Cartes d’identité de l’idotée et de la gracilaire

Cet animal vit en bordure de plage de sable fin où on peut le trouver dans les algues de laisses de mer qui ont été rejetées par le ressac. Il peut être présent jusqu’à 100 m de profondeur. Il s’accroche à des substrats végétaux pendant le jour et nage la nuit librement dans l’eau à la recherche de nourriture. La durée de vie de cet animal varie entre 15 et 24 mois. Les idotées, comme les autres Isopodes, muent en deux temps : d’abord l’arrière du corps, et quelques jours plus tard, c’est l’avant qui mue.

Niveau régime alimentaire, l’idotée de la Baltique se nourrit principalement d’algues filamenteuses lorsqu’elle est jeune et d’algues en lame comme les fucus à l’état adulte. D’une façon accessoire, cet Isopode peut être prédateur carnivore, omnivore et détritivore, se nourrissant de débris aussi bien animaux que végétaux.

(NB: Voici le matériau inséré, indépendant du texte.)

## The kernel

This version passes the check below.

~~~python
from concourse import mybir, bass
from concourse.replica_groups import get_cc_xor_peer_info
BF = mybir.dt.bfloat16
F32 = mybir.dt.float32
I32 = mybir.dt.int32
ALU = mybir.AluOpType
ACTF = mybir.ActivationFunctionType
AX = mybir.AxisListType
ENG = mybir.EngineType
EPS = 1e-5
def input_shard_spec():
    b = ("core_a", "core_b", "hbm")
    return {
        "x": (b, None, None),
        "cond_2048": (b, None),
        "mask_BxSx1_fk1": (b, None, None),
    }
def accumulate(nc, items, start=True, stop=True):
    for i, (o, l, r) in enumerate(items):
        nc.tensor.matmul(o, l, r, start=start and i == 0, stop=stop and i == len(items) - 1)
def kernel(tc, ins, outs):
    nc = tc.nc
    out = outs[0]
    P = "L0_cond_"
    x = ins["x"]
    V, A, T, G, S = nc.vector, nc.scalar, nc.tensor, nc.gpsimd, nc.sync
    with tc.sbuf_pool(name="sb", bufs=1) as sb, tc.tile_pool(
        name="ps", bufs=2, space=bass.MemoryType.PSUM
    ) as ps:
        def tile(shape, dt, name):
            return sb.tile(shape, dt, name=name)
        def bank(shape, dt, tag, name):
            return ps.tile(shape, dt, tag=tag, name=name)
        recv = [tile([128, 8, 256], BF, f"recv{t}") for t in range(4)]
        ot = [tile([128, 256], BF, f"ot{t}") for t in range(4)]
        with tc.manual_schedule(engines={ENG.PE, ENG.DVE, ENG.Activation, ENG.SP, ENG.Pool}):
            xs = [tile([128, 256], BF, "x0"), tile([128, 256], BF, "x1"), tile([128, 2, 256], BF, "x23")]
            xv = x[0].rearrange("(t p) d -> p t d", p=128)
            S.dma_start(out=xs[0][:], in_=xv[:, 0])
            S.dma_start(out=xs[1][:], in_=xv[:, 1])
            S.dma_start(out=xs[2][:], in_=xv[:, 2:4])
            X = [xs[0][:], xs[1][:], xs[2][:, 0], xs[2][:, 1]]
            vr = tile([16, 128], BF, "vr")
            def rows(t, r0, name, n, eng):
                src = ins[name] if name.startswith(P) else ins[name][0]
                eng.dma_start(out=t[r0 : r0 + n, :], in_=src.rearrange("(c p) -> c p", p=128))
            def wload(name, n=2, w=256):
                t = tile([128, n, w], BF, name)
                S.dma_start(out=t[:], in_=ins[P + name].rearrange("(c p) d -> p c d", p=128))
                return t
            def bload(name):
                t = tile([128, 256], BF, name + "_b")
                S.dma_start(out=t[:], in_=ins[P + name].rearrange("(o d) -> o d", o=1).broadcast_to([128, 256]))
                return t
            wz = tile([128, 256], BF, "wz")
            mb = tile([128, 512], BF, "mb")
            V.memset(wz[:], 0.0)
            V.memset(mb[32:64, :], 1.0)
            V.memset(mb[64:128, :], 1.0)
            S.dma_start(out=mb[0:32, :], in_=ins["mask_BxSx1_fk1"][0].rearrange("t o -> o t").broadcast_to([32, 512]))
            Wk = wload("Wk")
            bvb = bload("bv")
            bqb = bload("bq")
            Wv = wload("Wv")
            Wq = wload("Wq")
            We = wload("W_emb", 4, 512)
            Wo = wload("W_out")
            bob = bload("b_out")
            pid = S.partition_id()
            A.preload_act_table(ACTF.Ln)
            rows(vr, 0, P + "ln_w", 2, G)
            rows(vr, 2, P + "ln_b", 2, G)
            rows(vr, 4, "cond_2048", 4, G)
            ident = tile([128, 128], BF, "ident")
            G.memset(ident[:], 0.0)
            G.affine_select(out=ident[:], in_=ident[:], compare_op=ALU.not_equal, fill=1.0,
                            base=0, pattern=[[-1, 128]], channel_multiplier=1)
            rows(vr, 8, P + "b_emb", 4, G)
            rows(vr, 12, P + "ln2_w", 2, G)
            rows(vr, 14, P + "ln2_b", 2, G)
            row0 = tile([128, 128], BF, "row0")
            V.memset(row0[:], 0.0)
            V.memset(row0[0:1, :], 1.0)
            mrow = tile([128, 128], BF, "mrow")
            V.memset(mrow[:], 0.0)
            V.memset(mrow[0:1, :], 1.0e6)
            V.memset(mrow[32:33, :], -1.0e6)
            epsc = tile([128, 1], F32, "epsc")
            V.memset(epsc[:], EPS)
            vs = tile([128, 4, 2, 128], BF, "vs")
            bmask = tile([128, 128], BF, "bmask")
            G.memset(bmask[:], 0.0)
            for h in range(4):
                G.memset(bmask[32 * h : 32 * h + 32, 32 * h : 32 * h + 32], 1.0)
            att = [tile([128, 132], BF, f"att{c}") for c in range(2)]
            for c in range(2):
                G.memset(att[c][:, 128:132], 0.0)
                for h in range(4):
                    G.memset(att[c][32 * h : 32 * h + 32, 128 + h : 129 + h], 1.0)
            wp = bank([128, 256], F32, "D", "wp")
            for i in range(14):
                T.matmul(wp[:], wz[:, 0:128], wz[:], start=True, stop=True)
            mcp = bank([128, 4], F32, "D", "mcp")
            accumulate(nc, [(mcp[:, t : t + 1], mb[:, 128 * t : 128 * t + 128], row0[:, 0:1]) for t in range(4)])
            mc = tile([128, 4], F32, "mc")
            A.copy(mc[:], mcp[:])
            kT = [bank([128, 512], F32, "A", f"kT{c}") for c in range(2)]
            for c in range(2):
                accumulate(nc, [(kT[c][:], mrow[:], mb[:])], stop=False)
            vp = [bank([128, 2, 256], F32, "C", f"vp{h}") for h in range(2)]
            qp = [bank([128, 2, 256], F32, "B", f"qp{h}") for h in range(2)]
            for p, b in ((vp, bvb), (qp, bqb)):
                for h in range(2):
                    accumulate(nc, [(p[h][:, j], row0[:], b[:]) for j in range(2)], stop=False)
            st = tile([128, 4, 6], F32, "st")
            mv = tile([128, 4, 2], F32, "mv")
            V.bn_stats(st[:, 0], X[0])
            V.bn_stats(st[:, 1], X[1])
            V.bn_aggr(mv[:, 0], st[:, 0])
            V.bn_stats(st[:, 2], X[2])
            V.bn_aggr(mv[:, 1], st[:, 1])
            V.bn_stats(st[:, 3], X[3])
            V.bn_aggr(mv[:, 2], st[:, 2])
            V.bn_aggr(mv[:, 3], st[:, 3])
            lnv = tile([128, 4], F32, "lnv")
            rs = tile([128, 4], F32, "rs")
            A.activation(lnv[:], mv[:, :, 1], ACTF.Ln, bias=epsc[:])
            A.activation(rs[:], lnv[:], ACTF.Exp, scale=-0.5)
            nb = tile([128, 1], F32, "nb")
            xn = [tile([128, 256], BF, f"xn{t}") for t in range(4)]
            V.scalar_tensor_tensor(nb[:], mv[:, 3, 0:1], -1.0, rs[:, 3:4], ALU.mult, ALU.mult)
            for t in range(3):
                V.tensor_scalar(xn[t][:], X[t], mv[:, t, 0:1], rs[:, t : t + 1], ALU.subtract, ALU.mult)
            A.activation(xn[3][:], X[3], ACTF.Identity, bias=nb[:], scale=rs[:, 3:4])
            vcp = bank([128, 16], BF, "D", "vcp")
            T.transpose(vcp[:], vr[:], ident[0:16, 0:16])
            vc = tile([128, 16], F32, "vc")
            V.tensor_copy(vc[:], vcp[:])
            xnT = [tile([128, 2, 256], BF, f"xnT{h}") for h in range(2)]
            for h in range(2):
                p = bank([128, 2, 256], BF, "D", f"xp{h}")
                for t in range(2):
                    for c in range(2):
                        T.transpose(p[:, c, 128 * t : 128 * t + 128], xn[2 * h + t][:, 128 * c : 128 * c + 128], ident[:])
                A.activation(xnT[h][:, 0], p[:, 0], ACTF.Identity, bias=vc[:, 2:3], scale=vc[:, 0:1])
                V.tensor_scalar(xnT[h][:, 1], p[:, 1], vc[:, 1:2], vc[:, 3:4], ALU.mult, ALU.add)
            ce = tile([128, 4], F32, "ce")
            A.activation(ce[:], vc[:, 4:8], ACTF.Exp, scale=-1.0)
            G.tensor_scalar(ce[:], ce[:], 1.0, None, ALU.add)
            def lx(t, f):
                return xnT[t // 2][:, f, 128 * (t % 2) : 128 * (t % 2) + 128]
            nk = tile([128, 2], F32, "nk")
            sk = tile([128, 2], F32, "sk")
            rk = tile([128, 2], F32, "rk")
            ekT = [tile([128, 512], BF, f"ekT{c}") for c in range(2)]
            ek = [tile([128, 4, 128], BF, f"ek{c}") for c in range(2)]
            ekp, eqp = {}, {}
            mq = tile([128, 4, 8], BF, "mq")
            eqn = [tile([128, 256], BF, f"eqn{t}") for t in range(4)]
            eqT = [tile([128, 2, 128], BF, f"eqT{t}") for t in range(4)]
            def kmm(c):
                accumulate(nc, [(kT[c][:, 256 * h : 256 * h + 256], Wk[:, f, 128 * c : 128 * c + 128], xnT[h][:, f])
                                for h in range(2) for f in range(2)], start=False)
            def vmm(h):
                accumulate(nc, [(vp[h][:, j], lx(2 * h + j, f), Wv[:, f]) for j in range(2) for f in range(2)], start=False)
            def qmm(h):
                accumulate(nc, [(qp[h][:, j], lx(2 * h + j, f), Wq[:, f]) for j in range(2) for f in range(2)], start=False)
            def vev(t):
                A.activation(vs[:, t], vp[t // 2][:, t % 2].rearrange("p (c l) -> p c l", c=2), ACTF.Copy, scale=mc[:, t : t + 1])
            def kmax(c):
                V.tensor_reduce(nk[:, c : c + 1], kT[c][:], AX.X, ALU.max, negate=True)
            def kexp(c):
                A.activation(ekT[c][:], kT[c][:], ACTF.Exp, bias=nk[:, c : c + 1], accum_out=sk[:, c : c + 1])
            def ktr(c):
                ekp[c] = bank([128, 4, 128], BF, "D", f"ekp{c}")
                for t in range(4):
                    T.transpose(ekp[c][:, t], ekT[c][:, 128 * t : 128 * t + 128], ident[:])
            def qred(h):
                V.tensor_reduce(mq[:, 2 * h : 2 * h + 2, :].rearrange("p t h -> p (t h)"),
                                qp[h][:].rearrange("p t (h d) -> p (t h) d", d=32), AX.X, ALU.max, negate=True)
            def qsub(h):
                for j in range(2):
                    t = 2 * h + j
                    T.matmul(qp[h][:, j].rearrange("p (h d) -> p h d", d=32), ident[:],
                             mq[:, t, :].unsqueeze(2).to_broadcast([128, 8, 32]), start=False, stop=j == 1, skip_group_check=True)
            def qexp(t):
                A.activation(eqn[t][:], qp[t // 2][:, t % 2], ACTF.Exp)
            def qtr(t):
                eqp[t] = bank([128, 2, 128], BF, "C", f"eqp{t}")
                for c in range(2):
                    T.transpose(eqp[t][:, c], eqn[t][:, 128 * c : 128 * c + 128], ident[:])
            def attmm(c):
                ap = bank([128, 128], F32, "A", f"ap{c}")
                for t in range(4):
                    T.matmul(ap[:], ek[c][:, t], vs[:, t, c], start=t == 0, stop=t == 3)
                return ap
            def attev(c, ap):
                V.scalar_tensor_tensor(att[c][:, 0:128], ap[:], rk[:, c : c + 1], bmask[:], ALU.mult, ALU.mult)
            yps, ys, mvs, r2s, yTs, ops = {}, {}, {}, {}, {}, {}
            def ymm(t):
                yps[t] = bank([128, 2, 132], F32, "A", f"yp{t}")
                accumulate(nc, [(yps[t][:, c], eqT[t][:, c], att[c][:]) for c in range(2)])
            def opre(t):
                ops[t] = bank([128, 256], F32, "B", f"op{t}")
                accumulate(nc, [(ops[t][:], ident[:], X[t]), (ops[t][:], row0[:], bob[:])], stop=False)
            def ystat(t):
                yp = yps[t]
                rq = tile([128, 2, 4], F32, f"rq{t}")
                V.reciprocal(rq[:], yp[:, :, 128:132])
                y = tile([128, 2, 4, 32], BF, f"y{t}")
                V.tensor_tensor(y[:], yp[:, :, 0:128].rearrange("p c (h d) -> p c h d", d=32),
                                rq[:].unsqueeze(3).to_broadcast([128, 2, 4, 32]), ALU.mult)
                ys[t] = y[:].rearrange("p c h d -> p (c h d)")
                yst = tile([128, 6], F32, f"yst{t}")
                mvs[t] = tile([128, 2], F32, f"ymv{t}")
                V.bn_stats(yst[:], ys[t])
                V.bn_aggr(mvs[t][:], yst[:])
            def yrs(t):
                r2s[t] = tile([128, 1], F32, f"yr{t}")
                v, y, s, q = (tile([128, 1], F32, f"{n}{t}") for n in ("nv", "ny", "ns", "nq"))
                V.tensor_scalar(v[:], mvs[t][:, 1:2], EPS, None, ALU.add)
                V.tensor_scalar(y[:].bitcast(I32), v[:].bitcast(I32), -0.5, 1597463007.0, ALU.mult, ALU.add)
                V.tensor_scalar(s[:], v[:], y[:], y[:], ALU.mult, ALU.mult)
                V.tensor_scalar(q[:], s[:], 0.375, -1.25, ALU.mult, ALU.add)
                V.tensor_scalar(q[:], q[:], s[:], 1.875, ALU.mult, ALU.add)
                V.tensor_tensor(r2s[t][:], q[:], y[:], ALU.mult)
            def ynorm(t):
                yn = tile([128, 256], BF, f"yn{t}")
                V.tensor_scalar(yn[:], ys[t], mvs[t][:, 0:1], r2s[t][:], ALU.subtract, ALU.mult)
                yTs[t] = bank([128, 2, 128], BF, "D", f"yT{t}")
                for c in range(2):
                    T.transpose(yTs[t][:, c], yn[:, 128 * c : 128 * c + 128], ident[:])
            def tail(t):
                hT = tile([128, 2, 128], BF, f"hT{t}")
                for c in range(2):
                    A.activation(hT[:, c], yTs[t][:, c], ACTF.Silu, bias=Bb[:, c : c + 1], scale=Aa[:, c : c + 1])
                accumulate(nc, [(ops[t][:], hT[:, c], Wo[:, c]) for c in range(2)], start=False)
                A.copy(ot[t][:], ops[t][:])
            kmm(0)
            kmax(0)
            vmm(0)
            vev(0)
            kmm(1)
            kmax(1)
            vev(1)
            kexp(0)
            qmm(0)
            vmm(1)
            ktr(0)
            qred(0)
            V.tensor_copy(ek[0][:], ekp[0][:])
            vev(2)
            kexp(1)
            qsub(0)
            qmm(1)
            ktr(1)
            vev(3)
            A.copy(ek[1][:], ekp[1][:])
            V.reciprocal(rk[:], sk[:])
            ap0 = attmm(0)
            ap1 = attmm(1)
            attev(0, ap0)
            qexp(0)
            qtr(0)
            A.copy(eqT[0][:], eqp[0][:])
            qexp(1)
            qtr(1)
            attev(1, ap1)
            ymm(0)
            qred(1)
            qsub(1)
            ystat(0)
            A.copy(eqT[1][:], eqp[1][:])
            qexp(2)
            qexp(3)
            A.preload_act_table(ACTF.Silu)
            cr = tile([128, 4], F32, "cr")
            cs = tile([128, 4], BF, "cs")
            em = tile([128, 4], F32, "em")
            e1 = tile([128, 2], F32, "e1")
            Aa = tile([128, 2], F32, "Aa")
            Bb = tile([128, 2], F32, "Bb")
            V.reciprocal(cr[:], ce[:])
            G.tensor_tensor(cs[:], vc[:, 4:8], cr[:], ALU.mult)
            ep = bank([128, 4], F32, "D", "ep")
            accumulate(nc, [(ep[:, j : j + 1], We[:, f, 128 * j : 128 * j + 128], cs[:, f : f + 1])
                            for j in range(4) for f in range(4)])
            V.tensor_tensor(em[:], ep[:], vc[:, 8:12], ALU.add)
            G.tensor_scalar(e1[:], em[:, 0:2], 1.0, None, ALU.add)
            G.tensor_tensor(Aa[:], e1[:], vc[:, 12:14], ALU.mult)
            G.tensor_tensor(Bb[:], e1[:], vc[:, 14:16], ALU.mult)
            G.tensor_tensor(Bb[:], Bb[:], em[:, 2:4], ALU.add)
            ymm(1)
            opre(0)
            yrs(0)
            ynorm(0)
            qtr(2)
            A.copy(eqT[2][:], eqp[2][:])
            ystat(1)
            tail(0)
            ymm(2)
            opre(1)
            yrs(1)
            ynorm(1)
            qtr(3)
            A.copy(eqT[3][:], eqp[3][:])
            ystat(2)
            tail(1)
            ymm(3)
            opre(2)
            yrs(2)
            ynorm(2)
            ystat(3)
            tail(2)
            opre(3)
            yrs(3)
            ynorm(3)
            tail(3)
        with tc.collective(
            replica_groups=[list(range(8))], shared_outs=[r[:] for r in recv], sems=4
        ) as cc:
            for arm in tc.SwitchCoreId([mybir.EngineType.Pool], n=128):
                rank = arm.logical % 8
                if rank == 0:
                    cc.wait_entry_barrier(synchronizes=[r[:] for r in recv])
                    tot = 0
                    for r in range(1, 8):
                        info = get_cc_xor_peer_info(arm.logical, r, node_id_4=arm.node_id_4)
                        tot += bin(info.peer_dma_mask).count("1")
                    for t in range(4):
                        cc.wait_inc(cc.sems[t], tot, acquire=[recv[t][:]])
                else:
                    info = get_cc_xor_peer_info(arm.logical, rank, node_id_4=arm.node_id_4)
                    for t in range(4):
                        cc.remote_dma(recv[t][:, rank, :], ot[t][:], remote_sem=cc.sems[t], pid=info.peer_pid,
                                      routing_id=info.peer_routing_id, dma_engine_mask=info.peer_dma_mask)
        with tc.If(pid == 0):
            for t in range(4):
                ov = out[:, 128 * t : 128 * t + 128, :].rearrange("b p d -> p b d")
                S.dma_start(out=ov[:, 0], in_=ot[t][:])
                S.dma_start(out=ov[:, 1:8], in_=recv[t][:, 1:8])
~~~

Pour ce qui est de la gracilaire, c’est une algue photophile se rencontrant à faible profondeur (jusqu’à 15 m), elle est classique sur l’estran, particulièrement sur fond sableux. Supportant bien les variations de salinité, elle est fréquente dans les lagunes où sa prolifération est indicatrice d’une eutrophisation modérée de l’eau. C’est une algue qui est souvent libre sur le fond où elle forme des tapis. Les individus accrochés au substrat supportent bien d’avoir leur base recouverte de sable.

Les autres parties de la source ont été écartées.